“The River,” 1998. Photo courtesy of Karen Jamieson Dance, Vancouver, Canada.


In recent years, the role of culture in sustainability or sustainable development has emerged as a multifaceted topic of interest across a range of disciplines, with parallel attention in many policy and urban planning contexts. A call for a ‘cultural lens’ and the rise of a ‘four-pillar’ model of sustainability with four interconnected dimensions – environmental responsibility, economic health, social equity, and cultural vitality (Hawkes 2001) – are found in policy and planning documents in many countries (Duxbury and Jeannotte 2012). Including culture in sustainability is a paradigm-change-in-process (Duxbury, Cullen and Pascual 2012) and the subject of multidisciplinary research efforts (e.g. European COST Action IS1007: Investigating Cultural Sustainability, 2011-2015).

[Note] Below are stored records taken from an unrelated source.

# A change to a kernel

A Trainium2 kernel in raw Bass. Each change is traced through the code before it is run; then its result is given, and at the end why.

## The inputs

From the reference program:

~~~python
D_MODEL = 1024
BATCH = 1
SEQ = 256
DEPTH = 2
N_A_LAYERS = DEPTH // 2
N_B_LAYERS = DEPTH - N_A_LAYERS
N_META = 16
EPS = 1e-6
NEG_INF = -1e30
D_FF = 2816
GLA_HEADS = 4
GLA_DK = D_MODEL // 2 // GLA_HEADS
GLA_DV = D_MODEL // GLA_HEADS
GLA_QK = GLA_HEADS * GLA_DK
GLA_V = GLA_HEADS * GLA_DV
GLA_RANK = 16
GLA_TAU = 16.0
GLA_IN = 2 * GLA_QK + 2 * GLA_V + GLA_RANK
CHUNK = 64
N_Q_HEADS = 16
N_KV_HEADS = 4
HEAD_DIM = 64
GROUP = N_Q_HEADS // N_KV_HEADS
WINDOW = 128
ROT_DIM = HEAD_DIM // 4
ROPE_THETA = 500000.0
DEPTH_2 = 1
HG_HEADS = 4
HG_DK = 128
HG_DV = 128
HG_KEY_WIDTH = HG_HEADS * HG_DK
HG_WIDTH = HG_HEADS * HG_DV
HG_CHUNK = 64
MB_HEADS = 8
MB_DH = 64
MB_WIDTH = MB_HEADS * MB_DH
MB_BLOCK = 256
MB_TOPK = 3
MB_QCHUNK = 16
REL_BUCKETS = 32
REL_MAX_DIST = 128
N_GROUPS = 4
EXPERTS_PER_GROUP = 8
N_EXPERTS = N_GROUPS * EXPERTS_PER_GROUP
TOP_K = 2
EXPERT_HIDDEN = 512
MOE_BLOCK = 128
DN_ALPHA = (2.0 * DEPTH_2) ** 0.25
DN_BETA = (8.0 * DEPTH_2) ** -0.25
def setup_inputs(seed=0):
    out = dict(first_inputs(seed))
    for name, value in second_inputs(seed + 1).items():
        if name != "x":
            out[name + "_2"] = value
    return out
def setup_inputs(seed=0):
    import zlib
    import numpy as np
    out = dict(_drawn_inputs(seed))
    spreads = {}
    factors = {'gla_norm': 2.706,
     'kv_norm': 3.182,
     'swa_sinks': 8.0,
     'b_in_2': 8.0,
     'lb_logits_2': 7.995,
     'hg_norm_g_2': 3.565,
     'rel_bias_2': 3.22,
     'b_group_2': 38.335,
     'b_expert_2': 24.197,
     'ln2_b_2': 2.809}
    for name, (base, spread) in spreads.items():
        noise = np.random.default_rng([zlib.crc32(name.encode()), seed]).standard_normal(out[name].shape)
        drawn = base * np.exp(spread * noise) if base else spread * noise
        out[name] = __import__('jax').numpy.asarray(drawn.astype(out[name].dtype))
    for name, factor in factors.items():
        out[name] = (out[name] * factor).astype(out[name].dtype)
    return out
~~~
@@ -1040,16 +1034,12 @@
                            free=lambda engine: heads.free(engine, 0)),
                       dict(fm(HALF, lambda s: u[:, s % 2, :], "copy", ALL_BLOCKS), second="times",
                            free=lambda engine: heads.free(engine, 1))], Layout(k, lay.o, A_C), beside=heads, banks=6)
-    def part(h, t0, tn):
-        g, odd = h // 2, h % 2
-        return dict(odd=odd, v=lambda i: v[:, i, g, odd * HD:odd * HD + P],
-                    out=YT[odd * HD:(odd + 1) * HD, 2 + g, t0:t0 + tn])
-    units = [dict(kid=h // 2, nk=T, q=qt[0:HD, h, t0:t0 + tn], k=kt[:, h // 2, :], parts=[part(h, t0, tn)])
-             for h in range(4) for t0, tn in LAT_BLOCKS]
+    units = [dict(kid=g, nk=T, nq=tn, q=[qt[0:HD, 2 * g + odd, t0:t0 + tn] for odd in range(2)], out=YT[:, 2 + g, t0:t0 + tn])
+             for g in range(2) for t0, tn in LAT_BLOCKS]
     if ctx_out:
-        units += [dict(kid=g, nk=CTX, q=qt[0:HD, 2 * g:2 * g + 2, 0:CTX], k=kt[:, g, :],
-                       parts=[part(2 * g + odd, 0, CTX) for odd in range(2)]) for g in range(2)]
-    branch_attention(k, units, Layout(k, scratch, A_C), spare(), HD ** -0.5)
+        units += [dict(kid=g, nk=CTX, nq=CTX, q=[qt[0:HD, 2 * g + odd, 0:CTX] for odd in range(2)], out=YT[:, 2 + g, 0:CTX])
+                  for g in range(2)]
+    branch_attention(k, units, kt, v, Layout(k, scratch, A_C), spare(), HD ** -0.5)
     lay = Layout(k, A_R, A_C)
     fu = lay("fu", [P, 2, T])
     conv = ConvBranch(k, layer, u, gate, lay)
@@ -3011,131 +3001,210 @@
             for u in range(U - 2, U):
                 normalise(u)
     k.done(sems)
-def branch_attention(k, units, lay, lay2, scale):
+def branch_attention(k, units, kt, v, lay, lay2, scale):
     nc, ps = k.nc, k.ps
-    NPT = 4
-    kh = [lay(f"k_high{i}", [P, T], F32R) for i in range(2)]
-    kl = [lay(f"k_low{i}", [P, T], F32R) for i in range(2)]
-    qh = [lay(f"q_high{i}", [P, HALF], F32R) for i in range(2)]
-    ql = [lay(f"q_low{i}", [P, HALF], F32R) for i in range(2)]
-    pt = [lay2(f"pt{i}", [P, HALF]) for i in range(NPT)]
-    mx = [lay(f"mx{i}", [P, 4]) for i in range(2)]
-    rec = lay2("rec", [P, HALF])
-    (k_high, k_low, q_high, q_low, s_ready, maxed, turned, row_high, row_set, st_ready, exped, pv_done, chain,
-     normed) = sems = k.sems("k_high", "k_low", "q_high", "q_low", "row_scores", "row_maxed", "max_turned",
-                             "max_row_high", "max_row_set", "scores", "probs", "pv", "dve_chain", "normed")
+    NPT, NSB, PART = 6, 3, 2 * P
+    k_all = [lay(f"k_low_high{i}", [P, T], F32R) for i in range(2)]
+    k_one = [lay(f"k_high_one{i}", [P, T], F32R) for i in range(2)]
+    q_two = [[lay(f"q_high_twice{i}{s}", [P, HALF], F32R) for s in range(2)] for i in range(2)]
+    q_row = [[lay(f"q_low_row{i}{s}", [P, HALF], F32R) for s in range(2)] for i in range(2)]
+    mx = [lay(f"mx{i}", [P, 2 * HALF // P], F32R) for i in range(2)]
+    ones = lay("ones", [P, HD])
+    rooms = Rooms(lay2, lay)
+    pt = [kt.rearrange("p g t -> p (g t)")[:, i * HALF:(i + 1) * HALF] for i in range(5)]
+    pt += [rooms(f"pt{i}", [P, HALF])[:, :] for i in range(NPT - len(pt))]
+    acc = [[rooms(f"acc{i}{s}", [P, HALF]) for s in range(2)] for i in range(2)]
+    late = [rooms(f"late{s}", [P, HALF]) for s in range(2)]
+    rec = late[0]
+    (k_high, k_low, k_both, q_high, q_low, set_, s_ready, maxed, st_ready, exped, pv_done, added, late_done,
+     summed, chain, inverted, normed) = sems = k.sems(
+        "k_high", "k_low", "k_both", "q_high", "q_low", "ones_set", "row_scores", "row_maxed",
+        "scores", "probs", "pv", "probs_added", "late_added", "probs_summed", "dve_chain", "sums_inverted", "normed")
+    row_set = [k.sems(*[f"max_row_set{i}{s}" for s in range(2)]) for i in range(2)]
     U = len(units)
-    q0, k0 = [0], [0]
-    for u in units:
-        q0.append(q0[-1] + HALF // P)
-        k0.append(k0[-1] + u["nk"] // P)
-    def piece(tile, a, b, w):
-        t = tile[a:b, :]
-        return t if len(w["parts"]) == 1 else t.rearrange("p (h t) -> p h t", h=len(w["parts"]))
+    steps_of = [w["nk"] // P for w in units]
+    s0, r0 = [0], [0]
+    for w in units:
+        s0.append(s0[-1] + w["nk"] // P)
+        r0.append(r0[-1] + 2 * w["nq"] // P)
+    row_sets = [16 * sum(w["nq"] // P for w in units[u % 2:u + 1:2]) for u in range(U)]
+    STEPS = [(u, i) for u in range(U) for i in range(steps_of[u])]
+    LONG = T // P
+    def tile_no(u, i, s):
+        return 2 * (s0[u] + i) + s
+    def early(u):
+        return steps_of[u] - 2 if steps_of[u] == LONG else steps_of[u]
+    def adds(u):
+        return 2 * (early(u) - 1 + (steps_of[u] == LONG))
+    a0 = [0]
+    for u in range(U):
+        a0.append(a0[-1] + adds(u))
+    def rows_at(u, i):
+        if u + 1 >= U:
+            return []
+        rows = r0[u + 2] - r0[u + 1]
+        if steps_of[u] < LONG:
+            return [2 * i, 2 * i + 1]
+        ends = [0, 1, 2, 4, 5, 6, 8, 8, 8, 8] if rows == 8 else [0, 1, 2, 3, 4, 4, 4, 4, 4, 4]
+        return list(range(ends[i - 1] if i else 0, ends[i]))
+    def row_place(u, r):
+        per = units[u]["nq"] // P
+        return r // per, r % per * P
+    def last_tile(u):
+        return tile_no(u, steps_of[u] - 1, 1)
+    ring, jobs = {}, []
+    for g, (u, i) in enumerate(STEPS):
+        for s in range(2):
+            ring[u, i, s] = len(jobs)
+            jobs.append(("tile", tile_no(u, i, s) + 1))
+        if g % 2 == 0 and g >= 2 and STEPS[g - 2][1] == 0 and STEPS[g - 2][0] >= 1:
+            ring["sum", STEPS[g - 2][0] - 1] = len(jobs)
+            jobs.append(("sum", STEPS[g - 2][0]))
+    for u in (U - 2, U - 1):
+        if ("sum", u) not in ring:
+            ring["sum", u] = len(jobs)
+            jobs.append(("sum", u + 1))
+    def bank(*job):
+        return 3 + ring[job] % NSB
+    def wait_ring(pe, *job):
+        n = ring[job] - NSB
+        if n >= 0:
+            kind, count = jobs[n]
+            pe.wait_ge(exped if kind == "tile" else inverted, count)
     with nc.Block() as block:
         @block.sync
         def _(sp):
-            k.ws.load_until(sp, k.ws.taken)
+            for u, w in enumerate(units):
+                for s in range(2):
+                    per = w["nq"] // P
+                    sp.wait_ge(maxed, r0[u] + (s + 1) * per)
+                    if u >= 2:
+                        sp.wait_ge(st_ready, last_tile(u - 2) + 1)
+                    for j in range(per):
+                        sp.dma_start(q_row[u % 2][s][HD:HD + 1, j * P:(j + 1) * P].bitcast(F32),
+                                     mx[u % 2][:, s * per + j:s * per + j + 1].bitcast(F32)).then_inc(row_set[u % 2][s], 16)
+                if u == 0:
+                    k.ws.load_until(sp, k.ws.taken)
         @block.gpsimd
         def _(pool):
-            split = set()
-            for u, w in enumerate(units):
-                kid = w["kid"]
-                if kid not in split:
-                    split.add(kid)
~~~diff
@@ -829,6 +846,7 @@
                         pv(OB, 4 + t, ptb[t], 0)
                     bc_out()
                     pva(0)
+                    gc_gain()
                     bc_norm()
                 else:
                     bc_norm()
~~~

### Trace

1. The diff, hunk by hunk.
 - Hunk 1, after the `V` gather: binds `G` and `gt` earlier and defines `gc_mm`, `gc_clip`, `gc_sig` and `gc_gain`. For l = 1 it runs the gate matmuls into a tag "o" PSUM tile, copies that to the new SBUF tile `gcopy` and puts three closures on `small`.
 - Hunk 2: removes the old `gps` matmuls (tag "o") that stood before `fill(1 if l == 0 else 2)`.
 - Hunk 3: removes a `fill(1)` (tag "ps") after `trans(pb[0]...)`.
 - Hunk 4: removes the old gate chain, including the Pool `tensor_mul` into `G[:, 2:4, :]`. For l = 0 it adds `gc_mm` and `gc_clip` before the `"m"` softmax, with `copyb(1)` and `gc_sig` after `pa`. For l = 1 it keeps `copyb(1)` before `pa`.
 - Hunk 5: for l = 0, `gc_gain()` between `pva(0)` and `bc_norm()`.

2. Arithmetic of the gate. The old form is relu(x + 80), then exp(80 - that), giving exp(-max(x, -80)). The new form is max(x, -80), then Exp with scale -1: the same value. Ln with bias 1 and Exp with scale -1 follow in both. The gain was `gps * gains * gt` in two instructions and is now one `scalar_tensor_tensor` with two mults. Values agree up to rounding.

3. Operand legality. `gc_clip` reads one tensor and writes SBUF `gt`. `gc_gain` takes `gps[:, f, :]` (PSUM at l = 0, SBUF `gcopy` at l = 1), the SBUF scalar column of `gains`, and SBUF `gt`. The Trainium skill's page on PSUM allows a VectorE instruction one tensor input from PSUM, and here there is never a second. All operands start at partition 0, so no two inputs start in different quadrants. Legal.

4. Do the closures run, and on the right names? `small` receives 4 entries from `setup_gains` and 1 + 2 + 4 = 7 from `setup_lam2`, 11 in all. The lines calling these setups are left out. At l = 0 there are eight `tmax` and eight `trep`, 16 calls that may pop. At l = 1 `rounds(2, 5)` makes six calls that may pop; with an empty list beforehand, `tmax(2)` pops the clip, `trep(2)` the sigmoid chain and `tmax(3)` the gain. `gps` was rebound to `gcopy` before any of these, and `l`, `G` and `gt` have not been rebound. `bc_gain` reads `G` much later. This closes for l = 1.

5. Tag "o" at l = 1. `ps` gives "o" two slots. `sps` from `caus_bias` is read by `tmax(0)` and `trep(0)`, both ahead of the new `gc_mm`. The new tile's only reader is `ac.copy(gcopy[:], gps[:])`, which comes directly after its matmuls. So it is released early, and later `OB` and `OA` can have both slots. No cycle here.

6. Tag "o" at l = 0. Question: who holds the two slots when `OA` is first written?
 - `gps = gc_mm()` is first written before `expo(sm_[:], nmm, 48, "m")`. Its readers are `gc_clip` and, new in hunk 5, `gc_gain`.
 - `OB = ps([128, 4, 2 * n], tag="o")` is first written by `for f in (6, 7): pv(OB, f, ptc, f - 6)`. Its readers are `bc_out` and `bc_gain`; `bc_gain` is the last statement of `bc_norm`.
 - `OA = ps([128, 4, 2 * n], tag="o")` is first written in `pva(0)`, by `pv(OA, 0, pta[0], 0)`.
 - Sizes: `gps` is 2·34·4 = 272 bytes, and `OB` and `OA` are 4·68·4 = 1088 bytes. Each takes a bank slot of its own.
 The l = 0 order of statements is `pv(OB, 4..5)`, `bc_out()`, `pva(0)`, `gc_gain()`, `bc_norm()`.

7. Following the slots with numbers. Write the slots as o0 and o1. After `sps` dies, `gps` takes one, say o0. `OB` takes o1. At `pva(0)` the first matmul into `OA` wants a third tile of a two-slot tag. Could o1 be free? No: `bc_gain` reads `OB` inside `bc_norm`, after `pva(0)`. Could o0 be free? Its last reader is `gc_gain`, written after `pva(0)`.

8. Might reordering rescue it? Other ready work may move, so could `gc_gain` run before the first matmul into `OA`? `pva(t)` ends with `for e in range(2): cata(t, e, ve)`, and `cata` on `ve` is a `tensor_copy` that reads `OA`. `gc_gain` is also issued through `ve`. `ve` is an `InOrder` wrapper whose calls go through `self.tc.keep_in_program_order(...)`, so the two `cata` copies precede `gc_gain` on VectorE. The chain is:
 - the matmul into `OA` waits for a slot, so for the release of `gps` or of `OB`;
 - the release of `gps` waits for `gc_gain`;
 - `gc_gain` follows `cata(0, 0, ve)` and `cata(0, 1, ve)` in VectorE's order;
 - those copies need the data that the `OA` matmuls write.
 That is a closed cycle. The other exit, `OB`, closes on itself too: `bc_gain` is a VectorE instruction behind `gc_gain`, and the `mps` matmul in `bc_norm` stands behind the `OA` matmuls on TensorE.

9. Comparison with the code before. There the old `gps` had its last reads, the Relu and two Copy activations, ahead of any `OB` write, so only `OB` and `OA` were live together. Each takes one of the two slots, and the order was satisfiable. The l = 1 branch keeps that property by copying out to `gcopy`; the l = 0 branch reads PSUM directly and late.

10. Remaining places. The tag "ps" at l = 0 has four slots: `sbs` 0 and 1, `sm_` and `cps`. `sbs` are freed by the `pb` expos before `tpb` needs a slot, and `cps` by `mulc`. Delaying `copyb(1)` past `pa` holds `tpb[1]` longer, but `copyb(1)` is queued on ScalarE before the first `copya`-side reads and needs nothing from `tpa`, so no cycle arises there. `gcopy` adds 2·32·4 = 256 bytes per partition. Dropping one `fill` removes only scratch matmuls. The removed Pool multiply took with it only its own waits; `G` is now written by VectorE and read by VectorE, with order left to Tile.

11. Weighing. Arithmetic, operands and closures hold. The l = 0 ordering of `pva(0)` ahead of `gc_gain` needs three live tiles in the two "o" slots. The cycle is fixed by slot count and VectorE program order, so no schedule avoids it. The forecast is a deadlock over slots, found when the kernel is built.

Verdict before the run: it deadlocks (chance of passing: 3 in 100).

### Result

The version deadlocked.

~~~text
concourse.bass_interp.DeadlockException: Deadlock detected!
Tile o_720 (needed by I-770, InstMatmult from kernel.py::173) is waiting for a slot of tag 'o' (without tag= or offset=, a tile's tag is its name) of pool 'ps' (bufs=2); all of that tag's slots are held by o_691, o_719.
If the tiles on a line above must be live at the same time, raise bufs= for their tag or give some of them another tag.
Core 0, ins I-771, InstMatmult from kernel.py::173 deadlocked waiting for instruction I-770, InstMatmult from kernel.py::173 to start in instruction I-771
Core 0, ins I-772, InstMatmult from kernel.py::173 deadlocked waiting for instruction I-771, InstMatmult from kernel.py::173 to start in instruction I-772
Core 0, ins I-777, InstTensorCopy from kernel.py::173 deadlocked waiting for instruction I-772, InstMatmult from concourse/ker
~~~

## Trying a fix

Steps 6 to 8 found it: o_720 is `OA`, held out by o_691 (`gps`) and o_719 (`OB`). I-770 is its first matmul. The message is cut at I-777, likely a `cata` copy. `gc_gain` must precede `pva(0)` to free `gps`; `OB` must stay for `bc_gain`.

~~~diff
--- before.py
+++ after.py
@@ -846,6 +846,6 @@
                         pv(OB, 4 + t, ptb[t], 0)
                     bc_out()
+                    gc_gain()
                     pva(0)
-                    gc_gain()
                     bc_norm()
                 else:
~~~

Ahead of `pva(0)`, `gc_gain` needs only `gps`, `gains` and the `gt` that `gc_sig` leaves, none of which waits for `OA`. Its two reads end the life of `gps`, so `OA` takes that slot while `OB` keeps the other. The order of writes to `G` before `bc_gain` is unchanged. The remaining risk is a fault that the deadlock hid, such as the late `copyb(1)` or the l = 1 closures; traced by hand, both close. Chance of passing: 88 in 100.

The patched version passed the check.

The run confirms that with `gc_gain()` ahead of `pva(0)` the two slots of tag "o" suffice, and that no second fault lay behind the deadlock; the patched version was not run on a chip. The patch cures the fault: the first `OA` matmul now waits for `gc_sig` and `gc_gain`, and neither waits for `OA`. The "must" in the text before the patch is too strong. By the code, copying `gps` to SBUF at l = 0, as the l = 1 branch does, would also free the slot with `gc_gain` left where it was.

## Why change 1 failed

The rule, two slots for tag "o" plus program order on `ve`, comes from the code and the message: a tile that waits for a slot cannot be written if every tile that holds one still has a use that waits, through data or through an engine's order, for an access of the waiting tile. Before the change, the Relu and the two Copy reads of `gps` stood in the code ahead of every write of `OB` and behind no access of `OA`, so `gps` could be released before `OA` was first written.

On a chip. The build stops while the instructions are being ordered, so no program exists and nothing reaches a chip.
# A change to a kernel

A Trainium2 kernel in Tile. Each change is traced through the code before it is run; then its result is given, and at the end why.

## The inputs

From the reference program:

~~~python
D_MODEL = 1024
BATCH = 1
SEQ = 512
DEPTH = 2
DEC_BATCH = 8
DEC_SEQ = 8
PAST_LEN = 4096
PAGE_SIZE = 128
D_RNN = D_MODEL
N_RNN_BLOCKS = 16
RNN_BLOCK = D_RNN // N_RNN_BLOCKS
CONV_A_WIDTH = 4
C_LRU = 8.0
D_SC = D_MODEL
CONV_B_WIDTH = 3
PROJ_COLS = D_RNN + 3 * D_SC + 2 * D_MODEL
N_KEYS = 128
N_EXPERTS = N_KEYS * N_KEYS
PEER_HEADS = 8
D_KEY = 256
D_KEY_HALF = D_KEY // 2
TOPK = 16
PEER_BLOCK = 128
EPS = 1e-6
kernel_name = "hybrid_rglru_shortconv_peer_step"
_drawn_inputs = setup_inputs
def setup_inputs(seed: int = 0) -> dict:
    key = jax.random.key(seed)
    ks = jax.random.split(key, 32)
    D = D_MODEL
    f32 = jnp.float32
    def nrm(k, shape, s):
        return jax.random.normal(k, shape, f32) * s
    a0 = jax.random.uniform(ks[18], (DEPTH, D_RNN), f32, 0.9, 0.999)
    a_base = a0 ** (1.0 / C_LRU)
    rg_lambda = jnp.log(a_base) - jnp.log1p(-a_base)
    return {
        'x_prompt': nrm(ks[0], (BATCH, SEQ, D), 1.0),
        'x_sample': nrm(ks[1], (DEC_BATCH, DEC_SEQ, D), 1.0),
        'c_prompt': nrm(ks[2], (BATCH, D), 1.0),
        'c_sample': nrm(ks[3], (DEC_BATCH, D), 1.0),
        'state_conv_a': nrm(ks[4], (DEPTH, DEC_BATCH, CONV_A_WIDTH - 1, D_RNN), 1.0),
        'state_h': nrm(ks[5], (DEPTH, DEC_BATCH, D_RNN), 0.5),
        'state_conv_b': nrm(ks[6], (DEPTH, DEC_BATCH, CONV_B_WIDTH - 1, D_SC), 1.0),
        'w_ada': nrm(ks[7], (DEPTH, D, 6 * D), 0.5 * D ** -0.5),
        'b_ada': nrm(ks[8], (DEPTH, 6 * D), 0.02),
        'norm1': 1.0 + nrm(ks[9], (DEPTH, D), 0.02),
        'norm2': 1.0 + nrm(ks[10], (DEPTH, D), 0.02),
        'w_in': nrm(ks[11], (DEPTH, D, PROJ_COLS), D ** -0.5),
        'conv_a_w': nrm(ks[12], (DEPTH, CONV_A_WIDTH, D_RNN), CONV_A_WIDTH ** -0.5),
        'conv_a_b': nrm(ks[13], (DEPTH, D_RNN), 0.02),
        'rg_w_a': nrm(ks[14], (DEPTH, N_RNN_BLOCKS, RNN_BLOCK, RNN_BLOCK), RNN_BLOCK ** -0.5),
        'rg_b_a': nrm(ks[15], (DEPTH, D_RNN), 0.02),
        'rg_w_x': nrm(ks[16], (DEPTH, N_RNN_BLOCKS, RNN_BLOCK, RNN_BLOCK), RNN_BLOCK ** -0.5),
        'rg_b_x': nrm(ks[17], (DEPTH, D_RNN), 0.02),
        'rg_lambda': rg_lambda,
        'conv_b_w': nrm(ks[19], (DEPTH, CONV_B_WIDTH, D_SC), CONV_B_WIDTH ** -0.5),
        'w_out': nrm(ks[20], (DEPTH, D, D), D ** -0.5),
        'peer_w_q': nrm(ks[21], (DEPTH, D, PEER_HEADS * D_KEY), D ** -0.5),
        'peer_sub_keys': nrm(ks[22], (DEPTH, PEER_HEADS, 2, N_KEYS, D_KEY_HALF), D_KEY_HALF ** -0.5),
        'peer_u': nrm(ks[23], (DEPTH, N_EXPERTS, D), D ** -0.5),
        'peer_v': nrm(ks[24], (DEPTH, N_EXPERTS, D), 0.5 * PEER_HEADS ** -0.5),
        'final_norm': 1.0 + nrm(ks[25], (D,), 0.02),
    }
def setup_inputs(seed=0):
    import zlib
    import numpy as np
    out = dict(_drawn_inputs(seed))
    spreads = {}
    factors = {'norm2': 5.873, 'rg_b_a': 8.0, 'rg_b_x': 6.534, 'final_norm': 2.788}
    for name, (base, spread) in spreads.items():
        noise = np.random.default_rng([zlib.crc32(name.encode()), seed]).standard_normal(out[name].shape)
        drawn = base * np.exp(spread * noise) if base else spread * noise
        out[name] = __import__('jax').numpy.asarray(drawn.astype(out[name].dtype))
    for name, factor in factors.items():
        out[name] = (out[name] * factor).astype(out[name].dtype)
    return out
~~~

In the background of this movement, the way in which culture is considered within the context of urban development is also changing. Critiques of traditional ‘creative city’ approaches are growing, with heightened attention to the unsustainability of many creative city policy and planning strategies used as key frameworks for urban development (e.g., Duxbury et al. 2013; Kirchberg and Kagan 2013). While contributing to some interesting urban renewal and ‘economic re-invention’ strategies in many cities, these approaches have also tended to neglect issues of social equity and inclusion, spawned dislocation of existing artist/creative communities, and favoured ‘big and flashy’ globally circulating art products (exhibits, performances, artists) over nurturing approaches to ‘authentic’ local cultures and heritage. Furthermore, the transplant and implementation of the “creative industry, creative city” agenda in contexts outside of European and North American cities has been, in general, fraught with “ambiguities, tensions and ‘mistranslations’” (O’Connor and Kong, 2009: 1). While the ‘traditional’ creative city approach is still evident, it is no longer seen as the only path to creative urban renewal and economic development, and there is a growing need to propose and examine alternate approaches that are more culturally sensitive to local realities and issues; environmentally, socially, and economically sustainable; and attentive to issues of inclusion, justice, and multicultural realities.

Furthermore, we are also observing the rising importance of building “people-friendly cities” in which collaborative social processes, diverse knowledge and perspectives, and citizen participation in city planning are central and highly valued (Duxbury 2014). From this perspective, grassroots organizations, networks and multi-sector partnerships constitute key building blocks for decision-making, taking action, and ongoing monitoring and stewardship. And within this purview, new narratives and means of collaboration – new forms of sociability, exchange, cooperation, bonding, and joint endeavours – serve to stimulate experiments and innovate new pathways to interlink the socio-cultural, economic, environmental, and other dimensions of cities.

Meanwhile, many scholars are calling for a renewed perspective on sustainability that recognizes social relations, practices, and cultural meanings as heterogeneously entangled with the environment, thus opening up thinking about sustainability to the ideas and practices through which nature is experienced, used, and understood, and also to the development of a “cultural theory of sustainable urbanization” (Nadarajah and Yamamoto 2007: 11). Scholarly research and thinking about culture-nature relations (e.g. Brady and Phemister 2011), environmental art (e.g. Weintraub 2012), and aesthetics of sustainability and the environment (Kagan 2011; Blanc 2012) form essential building blocks to conceptualizing culture-environment links. However, strategies to link this work to ‘concrete’ policy/planning frameworks are still unclear.

Amidst growing concern about the need to go beyond ‘creative city’ intercity competition (Duxbury et al. 2013; Young and Stevenson 2013; Register 2006) and to invent strategies to involve artistic/cultural actors in fostering more sustainable cities (Duxbury 2013; Kirchberg and Kagan 2013), a new paradigm is being advanced through a wide range of grassroots and experimental initiatives. Many local governments have sought approaches to incorporate culture into sustainability policy/planning (Duxbury and Jeannotte 2011, 2012), but the contours of these frameworks are only now emerging. Artistic practices aimed at bringing environmental issues to the public’s attention or using the arts to improve the environment are growing (Curtis 2010; van Boeckel 2013), but knowledge about them is highly fractured.

These efforts are overarched by global cultural governance initiatives related to local cultural planning (Duxbury and Jeannotte 2013) and an array of international initiatives to include culture in post-2015 global development goals including, significantly, the 2013 UNESCO Hangzhou Congress “Culture: Key to Sustainable Development” (see UNESCO 2013), the series of international meetings following the Congress that have involved various agencies and actors within the UN system, and the international collaboration of non-governmental agencies promoting a human-rights based approach to development that recognizes the unique transformative power of culture (see

This project will provide concrete demonstrations and cross-sectoral consideration of the roles of artistic/cultural practices in the necessary societal transition to greater sustainability. In this project, both policy/planning and artistic practices will be conjointly examined and analysed to inform the design of symbiotic in situ systems of practice to build more culturally and environmentally aware sustainable cities.